What is pellagra? What is it caused by? What are the sx of pellagra?

A

Tryptophan:
• L-Tryptophan is an essential amino acid and its metabolism has many branch points. Tryptophan is the precursor of approximately 50% of the body’s pyrimidine nucleotides with the remaining coming from the diet. It is a precursor of NAD.

• Pellagra (Italian: pelle = skin, agra = rough) is a vitamin deficiency condition caused by lack of niacin (vitamin B3) which is synthesized from tryptophan. It can be caused by decreased intake of niacin or tryptophan, Its symptoms often are described as the “three Ds”: diarrhea, dermatitis (skin inflammation), and dementia.

65
Q

What aa is serotonin derived from? Where in the body is serotonin found? What are the fxns of serotonin? What can serotonin be converted to?

Where is melatonin found? When is it primarily synthesized? What is its function?

A

Serotonin:
• is a neurotransmitter in the brain
• much of it is found in some lining cells of the gut, where it is used to regulate intestinal movements
• causes contraction of smooth muscle in arterioles and bronchioles
• can be converted to melatonin

Melatonin:
• is a sleep-inducing molecule present in the pineal gland and retina.
• is involved in circadian rhythms, being synthesized primarily at night.

66
Q

What genetic disorders are included in newborn genetic screenings?

What are some of the most common aa metabolic disorders?

A

PKU ………………………..…80
Cystinuria………………………70
Hartnup’s disease……………40
Hyperprolinaemia……………20
Argininosuccinate aciduria…..4

67
Q

What molecules is creatine synthesized from?

How is creatine converted to phosphocreatine?
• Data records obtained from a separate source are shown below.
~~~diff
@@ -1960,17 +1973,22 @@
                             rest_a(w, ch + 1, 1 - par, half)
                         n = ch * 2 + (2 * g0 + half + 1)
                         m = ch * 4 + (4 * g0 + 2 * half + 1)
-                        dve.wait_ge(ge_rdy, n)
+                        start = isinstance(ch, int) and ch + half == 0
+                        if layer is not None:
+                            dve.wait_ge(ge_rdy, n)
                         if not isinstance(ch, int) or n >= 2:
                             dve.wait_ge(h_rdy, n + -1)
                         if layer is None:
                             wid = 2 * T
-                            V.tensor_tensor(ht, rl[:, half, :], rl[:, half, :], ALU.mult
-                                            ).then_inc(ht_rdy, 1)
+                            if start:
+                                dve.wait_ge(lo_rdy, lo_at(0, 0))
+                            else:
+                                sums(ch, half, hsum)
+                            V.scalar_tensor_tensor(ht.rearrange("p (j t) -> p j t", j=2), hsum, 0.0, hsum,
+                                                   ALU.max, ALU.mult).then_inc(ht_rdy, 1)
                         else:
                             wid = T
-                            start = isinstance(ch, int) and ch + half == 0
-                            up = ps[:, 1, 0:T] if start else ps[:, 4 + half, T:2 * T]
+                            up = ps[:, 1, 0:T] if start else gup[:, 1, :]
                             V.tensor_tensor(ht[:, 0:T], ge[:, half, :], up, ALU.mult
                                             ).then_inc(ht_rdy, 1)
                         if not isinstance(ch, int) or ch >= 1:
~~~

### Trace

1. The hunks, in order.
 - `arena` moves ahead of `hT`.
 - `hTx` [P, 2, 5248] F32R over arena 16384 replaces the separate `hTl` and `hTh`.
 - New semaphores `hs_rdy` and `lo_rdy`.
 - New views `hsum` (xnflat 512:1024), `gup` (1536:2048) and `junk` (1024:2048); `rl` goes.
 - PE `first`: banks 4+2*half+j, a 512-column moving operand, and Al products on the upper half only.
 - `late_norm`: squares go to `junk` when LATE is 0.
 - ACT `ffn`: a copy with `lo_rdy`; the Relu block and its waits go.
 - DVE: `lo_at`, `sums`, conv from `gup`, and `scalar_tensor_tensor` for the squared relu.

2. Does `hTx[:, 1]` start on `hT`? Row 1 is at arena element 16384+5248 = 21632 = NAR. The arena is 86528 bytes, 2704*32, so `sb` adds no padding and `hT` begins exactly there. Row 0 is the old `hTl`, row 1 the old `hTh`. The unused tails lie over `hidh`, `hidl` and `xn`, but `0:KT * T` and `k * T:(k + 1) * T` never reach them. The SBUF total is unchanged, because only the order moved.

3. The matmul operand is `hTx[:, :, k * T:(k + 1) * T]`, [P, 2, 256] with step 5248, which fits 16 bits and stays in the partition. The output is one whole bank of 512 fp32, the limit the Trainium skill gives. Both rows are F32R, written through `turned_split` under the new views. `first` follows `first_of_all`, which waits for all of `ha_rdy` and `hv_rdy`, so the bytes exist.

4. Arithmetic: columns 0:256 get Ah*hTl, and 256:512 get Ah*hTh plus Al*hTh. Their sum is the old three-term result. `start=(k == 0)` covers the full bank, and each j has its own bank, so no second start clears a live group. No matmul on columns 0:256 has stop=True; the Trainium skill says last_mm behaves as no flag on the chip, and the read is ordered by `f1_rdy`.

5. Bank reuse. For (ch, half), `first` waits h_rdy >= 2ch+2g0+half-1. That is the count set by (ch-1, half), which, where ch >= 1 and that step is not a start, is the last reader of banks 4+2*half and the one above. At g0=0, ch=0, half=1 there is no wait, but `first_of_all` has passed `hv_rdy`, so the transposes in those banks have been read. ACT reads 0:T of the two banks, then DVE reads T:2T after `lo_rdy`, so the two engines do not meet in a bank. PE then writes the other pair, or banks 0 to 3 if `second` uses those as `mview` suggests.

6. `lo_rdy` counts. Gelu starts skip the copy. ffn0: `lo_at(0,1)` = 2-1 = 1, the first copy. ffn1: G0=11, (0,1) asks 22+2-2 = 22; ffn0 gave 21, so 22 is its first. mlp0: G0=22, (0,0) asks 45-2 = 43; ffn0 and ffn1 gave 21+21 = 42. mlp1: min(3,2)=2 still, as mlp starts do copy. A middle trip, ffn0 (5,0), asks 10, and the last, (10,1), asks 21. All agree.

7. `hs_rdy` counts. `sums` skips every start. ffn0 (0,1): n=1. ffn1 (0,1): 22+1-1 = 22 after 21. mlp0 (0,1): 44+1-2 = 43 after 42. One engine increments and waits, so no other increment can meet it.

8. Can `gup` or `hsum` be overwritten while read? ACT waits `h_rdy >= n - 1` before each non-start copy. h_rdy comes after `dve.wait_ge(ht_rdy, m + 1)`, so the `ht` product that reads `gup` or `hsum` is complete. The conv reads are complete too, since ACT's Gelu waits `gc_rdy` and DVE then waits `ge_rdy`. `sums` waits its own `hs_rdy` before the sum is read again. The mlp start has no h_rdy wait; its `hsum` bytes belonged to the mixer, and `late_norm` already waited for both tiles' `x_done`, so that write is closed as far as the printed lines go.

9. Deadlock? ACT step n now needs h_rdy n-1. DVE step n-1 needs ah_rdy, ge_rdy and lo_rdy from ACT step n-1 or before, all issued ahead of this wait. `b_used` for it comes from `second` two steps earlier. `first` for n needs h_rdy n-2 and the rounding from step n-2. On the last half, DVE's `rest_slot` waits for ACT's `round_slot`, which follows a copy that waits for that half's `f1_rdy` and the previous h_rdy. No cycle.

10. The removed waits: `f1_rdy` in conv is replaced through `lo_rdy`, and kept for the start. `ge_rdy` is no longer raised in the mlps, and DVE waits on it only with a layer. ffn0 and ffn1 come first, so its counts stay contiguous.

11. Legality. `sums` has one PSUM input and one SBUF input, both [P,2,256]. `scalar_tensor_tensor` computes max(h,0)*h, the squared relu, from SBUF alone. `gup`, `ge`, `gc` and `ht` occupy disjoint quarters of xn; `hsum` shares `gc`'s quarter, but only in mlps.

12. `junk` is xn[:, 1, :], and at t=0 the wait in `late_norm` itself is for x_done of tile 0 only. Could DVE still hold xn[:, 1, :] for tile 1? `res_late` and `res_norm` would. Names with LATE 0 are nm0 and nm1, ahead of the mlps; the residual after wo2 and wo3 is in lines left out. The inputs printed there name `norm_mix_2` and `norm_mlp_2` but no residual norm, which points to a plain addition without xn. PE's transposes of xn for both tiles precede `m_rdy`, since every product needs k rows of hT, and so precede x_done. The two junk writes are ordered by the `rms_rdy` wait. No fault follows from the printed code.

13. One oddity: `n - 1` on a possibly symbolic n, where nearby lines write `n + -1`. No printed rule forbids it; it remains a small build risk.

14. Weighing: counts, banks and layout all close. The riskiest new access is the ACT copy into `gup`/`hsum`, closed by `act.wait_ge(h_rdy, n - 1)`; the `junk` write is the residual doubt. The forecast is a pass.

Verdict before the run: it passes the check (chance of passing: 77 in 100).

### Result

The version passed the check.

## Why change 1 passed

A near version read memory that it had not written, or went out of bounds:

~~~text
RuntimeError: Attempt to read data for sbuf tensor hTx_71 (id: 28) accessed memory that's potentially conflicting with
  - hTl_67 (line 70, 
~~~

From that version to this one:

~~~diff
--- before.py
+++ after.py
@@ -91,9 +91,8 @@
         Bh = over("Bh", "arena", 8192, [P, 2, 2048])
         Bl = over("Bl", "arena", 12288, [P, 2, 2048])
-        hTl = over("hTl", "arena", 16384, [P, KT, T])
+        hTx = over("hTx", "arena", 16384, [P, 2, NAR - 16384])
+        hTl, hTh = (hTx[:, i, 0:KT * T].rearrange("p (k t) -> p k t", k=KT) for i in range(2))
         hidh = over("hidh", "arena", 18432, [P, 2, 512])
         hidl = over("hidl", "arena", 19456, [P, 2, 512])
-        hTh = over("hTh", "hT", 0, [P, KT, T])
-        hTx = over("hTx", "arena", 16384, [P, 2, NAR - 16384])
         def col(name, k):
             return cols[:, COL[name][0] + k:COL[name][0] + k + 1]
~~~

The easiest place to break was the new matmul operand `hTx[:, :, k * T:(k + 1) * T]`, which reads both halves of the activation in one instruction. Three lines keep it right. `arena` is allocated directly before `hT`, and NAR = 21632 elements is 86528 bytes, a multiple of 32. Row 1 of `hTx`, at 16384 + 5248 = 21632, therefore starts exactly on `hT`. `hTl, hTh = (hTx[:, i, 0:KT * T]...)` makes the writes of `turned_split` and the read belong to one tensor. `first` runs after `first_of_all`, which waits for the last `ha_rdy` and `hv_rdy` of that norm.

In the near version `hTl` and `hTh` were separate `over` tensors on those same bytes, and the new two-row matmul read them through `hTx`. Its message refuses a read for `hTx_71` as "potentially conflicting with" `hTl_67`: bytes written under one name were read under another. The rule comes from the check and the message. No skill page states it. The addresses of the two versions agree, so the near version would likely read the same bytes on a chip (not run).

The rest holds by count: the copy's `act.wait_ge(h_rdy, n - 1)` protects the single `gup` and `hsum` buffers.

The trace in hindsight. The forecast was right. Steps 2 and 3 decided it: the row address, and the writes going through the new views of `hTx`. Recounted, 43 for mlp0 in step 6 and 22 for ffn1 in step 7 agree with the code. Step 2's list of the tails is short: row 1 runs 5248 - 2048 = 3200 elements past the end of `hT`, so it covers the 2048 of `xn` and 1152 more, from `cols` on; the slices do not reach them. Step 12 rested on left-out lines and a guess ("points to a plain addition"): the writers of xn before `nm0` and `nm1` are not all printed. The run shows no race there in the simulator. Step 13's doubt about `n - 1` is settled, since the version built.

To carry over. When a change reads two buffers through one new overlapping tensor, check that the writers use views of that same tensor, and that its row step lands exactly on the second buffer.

What enzyme catalyzes this rxn and what is required?

In what organs and during what times is phosphocreatine used?

What does high levels in the blood of the enzyme used to create phospocreatine indicate?

What is the amount of creatine in the body related to?

What is creatinine? How is creatinine ridded of by the body? In what disease do creatinine levels rise?

A
  • Creatine is produced from glycine, arginine, and SAM
  • An important energy store in skeletal muscle and in the brain, creatine phosphate (phosphocreatine) is used anaerobically to regenerate ATP from ADP in the first few seconds following an intense muscular or neuronal effort. In the process of its dephosphorylation, it forms creatine.
  • Conversely, excess ATP can be used during a period of low effort to convert creatine to phosphocreatine.

o Both reactions are catalyzed by several creatine kinases, which have muscle (M), brain (B) subunits, or both (MB). Presence of creatine kinase (CK-MB, MB for muscle/brain) in plasma is indicative of tissue damage and is used in the diagnosis of myocardial infarction. Serum levels are elevated within hours of MI and remain elevated for at least 2 days.

  • The amount of creatine in the body is related to muscle mass and a certain proportion is turned over every day.
  • A very small % of creatine is converted to creatinine, which is a waste product with no function, produced at a fairly constant rate by the body (depending upon muscle mass and kidney function). Creatinine is filtered out of the blood by the kidneys (although a small amount is actively secreted by the kidneys into the urine) and there is little or no tubular reabsoption. Therefore if kidney filtration is deficient, blood levels of creatinine rise. In kidney failure, creatinine rises as does blood urea nitrogen (BUN).